◆ What is required: Tell how many lines in the data below hold the string "NEAR"; give nothing but the number.

◆ Provided data:
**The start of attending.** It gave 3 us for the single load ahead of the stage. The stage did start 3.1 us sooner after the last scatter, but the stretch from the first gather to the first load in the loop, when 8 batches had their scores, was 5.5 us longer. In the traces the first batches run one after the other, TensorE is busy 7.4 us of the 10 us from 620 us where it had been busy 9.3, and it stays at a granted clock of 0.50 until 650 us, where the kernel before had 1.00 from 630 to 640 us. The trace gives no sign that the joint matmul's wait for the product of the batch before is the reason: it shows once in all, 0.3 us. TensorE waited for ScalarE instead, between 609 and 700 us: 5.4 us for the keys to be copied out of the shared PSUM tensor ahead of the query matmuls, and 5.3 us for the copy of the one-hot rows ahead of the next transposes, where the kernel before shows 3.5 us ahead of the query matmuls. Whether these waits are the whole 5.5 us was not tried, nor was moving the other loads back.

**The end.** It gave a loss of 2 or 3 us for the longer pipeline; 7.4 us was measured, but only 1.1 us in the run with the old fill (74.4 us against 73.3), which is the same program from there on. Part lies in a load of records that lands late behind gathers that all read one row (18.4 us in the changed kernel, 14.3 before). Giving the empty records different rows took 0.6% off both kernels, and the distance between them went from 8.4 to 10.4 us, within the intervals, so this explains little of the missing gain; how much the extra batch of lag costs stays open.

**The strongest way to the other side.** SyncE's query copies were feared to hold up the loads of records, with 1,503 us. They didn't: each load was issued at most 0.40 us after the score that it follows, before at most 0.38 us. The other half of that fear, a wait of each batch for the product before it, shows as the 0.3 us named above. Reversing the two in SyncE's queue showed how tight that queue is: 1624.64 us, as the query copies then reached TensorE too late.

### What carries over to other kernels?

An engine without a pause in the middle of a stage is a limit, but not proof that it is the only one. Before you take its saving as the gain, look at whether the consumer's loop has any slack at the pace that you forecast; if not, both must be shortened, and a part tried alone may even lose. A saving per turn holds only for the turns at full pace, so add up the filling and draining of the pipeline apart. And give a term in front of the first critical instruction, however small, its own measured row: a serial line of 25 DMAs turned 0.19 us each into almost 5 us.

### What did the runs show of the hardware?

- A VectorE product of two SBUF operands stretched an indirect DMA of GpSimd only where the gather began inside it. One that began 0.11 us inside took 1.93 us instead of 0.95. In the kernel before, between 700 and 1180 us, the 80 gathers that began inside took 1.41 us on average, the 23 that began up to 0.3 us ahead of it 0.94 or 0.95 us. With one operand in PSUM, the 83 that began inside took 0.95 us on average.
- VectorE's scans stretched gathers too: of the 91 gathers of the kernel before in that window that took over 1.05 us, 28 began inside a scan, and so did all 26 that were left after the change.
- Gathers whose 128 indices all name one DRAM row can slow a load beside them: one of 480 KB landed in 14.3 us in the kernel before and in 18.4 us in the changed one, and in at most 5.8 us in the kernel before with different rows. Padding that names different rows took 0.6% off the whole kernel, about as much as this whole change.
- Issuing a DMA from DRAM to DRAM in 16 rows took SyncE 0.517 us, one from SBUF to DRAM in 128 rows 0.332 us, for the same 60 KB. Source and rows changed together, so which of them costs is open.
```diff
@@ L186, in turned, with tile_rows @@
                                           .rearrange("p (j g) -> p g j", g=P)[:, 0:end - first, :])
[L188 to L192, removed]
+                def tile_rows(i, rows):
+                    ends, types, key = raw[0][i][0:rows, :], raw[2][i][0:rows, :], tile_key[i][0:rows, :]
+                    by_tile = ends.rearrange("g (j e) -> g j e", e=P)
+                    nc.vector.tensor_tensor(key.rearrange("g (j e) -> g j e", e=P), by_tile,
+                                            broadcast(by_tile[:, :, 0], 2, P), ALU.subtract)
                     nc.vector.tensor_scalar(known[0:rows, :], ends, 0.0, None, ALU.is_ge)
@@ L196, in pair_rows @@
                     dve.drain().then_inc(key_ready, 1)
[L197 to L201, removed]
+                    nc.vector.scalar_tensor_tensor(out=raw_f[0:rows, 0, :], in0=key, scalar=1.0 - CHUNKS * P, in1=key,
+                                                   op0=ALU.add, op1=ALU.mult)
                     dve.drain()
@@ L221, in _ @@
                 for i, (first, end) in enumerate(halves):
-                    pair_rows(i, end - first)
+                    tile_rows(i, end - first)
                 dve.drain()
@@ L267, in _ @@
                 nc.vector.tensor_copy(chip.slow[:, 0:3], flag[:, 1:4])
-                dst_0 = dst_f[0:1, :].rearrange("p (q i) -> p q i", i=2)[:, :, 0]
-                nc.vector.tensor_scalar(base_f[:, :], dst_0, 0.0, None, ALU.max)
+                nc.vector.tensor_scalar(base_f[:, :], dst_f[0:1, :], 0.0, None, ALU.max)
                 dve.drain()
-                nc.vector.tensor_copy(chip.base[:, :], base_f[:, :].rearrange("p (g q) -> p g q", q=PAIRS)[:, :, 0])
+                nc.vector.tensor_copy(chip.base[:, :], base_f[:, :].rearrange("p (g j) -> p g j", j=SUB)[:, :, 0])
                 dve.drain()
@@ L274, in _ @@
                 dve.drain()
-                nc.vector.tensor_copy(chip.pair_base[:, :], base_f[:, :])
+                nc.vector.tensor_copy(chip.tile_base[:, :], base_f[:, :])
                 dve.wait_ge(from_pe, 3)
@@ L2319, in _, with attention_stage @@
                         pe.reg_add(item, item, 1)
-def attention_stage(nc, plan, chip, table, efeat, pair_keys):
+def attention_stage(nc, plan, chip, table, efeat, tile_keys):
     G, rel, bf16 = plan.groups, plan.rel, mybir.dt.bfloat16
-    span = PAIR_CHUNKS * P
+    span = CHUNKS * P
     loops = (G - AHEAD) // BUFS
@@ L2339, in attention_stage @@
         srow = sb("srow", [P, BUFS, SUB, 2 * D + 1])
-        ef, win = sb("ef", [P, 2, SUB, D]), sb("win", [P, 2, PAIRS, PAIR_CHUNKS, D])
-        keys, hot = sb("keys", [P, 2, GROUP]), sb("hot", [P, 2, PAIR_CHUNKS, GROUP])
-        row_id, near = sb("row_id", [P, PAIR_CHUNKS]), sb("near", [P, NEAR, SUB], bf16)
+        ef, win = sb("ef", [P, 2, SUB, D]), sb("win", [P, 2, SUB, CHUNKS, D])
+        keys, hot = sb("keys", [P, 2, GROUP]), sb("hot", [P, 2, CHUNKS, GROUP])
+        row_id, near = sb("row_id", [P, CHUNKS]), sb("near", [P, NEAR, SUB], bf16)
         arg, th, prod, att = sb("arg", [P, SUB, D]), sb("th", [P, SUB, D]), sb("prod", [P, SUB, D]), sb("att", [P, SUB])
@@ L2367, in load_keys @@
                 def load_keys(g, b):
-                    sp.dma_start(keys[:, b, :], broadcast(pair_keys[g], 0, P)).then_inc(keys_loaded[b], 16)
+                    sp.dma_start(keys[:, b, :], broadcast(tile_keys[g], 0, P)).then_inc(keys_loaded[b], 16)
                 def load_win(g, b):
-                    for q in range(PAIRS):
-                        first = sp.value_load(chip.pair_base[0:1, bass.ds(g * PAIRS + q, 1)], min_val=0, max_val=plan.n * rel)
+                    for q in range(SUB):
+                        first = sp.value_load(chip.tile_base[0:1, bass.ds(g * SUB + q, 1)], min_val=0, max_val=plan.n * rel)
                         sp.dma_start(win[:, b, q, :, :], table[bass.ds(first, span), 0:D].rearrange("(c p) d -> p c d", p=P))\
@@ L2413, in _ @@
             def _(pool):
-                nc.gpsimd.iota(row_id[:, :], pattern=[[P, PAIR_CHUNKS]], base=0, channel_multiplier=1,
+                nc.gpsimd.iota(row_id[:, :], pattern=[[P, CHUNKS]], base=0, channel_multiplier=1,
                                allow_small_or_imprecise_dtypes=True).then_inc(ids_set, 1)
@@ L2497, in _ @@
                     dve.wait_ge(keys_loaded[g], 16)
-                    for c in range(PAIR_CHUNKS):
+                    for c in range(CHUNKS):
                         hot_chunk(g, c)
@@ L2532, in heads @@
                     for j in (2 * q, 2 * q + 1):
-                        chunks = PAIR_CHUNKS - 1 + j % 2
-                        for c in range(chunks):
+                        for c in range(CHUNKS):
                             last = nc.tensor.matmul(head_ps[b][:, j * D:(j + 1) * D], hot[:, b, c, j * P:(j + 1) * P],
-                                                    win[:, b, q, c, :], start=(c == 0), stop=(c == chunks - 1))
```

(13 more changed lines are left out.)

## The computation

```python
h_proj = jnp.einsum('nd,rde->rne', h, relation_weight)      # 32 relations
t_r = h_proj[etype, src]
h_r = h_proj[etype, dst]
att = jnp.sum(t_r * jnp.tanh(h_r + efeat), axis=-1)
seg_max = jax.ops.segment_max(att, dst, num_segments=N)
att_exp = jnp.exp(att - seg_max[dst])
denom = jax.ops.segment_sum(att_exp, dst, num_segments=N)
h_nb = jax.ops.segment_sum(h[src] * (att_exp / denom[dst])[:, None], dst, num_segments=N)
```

◆ Solution for this problem: 2